Les caractères communs à toutes ces clauses son trois[24]. D’abord, elles ne définissent pas les créances ni les dettes. Ensuite, elles investissent un cocontractant de la possibilité de modifier de manière unilatérale la situation de l’autre « au regard de ce qu’il pouvait attendre d’une exécution normale de la convention »[25]. Enfin, elles ont un caractère fonctionnel marqué.

Conclusion

La bonne foi est un élément fondamental dans l’ordre juridique français. Elle constitue un principe à partir duquel l’on a développé d’autres éléments qui régissent les négociations, la conclusion et l’exécution du contrat. Toutefois, la bonne foi n’est pas toute puissante car les pouvoirs reconnus au juge en matière de la sanction de la mauvaise foi sont bien délimités. L’arrêt de la chambre commerciale de la Cour de cassation n° 966 du 10 juillet 2007 vient préciser cet aspect. En particulière, la chambre commerciale interdit que l’on puisse déchoir un créancier de son droit de créance car il l’invoque de mauvaise foi. Cela due à l’existence du principe de la force obligatoire des contrats établi par le Code civil depuis 1804. Enfin, l’arrêt affirme que « la neutralisation » de l’exercice déloyal d’une simple « prérogative contractuelle » demeure possible. Ce qui n’est pas nouveau en la jurisprudence de la Cour.

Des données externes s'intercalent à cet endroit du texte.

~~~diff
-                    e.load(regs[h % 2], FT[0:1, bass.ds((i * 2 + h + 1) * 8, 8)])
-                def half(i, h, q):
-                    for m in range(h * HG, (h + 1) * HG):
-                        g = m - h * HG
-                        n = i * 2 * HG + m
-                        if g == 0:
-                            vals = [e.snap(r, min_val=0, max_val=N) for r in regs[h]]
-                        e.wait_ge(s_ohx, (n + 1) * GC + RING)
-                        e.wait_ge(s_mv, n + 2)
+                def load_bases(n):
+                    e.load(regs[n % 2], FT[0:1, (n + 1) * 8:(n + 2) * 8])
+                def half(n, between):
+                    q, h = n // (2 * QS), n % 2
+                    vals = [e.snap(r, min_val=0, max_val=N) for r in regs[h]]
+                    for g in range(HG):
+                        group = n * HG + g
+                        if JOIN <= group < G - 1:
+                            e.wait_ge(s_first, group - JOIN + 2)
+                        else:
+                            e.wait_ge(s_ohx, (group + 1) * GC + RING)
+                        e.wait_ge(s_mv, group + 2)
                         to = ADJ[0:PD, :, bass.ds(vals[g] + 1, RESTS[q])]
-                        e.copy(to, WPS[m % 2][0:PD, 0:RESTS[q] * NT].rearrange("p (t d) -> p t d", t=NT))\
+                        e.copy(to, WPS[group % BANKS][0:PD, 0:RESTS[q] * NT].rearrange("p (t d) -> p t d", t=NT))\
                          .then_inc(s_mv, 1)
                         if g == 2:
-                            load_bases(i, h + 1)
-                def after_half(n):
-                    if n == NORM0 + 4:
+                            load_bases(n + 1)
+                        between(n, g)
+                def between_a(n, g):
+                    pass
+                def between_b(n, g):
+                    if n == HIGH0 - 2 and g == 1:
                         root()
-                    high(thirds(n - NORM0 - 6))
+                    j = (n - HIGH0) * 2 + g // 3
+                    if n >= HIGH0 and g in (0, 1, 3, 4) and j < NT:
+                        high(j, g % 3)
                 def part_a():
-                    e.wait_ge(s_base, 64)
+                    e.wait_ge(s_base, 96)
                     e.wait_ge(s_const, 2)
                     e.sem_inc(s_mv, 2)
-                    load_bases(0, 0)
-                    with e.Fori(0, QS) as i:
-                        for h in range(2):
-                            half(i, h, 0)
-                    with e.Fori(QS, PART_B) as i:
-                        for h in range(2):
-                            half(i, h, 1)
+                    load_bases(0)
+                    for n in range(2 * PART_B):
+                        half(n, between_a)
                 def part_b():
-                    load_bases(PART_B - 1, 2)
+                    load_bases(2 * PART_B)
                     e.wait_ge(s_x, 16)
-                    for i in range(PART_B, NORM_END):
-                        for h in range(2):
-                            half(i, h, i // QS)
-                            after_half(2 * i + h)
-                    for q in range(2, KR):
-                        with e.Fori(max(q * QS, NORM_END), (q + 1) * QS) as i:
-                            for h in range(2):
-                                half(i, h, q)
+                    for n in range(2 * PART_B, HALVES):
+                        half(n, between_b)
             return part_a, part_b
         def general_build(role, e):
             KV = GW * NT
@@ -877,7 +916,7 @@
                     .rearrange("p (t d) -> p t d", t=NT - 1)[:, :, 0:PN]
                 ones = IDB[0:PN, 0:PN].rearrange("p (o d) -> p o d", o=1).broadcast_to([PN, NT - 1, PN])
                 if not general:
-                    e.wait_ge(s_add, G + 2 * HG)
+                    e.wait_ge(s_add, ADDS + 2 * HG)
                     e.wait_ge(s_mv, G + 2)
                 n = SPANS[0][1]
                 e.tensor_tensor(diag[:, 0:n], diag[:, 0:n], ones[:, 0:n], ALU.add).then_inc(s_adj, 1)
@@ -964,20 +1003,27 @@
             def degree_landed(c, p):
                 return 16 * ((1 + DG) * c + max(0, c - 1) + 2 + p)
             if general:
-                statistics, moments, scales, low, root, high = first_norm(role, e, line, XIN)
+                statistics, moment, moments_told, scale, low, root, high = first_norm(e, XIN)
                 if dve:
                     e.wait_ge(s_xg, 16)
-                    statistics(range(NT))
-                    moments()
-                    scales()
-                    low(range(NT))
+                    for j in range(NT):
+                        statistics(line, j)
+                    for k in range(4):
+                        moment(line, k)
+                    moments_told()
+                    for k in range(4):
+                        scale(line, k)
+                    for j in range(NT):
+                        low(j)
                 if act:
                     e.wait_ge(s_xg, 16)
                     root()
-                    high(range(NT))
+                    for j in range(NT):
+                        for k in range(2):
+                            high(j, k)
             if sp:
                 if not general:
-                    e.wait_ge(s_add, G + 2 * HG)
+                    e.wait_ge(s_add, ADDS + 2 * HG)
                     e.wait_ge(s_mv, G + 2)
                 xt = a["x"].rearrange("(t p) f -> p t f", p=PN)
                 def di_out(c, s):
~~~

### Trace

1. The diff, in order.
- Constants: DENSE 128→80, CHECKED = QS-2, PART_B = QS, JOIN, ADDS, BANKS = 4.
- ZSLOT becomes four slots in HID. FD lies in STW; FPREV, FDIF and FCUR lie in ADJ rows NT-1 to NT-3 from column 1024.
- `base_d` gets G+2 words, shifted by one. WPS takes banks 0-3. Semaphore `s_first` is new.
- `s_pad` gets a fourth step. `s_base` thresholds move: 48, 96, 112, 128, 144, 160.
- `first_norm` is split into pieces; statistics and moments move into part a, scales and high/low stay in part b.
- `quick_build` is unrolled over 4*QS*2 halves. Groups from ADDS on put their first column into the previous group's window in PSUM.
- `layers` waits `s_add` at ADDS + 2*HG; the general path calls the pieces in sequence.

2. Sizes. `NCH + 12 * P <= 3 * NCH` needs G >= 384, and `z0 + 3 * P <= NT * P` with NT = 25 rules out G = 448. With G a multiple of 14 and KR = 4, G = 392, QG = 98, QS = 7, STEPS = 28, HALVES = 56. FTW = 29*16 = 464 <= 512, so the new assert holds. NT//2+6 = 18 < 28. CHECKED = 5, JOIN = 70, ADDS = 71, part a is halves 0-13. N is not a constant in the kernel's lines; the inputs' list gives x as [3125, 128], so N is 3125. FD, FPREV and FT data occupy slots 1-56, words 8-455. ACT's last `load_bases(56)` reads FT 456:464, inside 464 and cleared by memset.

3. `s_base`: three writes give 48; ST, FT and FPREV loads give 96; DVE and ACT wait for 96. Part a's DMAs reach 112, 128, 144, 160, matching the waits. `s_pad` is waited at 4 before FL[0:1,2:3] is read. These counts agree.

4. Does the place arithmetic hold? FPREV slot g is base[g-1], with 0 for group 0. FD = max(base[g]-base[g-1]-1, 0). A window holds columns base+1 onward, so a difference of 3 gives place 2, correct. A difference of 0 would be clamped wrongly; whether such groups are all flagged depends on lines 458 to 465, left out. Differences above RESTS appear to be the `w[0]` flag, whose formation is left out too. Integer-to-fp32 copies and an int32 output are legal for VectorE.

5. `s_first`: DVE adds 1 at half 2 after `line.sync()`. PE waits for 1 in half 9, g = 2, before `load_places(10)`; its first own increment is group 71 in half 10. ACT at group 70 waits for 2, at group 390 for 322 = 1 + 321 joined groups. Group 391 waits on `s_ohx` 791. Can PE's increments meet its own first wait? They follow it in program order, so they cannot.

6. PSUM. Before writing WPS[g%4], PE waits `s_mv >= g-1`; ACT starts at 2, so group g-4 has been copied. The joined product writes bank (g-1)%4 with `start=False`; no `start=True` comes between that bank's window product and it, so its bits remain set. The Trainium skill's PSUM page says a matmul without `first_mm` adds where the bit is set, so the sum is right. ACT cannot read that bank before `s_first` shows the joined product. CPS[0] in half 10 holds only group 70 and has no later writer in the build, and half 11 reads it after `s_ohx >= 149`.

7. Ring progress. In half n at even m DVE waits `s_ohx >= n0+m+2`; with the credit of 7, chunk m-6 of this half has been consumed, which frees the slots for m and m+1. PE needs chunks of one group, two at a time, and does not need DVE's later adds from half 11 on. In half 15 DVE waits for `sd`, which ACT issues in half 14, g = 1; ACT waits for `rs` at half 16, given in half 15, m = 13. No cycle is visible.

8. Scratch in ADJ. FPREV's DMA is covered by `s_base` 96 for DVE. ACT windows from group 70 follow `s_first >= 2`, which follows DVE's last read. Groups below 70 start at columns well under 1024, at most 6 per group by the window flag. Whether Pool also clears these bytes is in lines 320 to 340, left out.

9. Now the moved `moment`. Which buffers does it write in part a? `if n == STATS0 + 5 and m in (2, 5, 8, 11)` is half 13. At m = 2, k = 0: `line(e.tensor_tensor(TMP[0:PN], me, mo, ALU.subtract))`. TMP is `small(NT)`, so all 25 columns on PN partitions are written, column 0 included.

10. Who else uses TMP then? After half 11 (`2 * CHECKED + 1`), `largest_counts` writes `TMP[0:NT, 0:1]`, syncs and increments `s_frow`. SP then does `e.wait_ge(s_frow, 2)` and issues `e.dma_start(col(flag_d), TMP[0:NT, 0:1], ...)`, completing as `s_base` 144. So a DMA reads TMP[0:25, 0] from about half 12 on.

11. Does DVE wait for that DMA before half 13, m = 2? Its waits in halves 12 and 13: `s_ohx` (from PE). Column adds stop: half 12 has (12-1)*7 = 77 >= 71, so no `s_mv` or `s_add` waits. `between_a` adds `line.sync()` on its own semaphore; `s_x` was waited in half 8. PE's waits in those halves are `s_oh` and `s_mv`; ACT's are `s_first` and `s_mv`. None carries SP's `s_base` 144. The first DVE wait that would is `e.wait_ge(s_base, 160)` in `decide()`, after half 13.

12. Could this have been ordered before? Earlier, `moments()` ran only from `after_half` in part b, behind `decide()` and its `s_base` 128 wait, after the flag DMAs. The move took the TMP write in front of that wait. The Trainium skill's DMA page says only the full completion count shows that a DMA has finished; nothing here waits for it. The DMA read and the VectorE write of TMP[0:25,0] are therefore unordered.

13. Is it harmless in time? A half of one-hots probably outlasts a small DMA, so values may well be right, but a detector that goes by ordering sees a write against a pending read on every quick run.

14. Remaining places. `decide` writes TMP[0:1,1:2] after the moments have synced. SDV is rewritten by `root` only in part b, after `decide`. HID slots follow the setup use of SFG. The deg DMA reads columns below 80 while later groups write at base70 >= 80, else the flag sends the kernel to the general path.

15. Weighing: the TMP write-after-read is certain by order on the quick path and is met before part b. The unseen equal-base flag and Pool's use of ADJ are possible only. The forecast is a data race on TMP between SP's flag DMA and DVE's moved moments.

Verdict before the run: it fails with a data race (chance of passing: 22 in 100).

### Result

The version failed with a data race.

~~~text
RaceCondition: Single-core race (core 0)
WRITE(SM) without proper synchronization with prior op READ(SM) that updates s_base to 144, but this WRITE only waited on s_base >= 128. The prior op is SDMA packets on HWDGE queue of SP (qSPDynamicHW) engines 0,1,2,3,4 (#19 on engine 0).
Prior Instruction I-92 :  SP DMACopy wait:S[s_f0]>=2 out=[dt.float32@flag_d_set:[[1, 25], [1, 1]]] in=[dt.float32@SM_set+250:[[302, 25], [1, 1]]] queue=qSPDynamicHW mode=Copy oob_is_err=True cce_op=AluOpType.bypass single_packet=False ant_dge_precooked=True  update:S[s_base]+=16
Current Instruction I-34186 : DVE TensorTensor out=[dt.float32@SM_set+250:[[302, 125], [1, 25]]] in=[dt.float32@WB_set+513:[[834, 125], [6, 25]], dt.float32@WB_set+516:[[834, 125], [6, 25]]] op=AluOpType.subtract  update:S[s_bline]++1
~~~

[1] Article 1134 C. civ. ancien : « Les conventions légalement formées tiennent lieu de loi à ceux qui les ont faites.

Elles ne peuvent être révoquées que de leur consentement mutuel, ou pour les causes que la loi autorise.

Elles doivent être exécutées de bonne foi. »

[2] BÉNABENT, Alain. « Droit des obligations », 16e édition, LDGJ, Paris, p. 46

[3] RENAULT-BRAHINSKY, Corinne. « Droit des obligations », 16e édition, Gualino, 2019, Paris, p. 40.

[4] MALAURIE Philippe, AYNÈS Laurent et STOFFEL-MUNCK Philippe. « Droit des obligations », LGDJ, 10e édition, p. 254.

[5] Ibid. p.257

[6] RENAULT-BRAHINSKY, Corinne. Op.cit.

[7] STOFFEL-MUNCK Philippe. « Créancier déloyal dans l’exécution n’est pas moins créancier », Dalloz 2007, n°40, p. 2839

[8] Ibidem.

[9] Ibidem.

[10] Article 1134, alinéa 1 ancien et article 1103 C.civ. nouveau.

[11] COUR DE CASSATION FRANÇAISE. « Communiqué relatif à l’arrêt n°966 du 10 juillet 2007 ». En ligne,  https://www.courdecassation.fr/jurisprudence_2/chambre_commerciale_574/arret_n_10678.html , consulté le 3 mars 2020.

[12] ANCEL Pascal. « Force obligatoire et contenu obligationnel du contrat », RTD Civ. 1999, p.771.

[13] Ibidem.

[14] Ibidem.

[15] Article 1134, alinéa 1 ancien et article 1103 C.civ. nouveau.

[16] ANCEL Pascal. Op.cit.

[17] ANCEL Pascal. Op.cit.

[18] STOFFEL-MUNCK Philippe. Op.cit.

[19] STOFFEL-MUNCK Philippe. Op.cit.

[20] STOFFEL-MUNCK Philippe. Op.cit.

[21] Neutralisation du droit de résoudre.

[22] Neutralisation du droit d’empêcher l’acte soumis à agrément.

[23] Neutralisation du droit d’anéantir le contrat.

[24] STOFFEL-MUNCK Philippe. Op.cit.

[25] STOFFEL-MUNCK Philippe. Op.cit.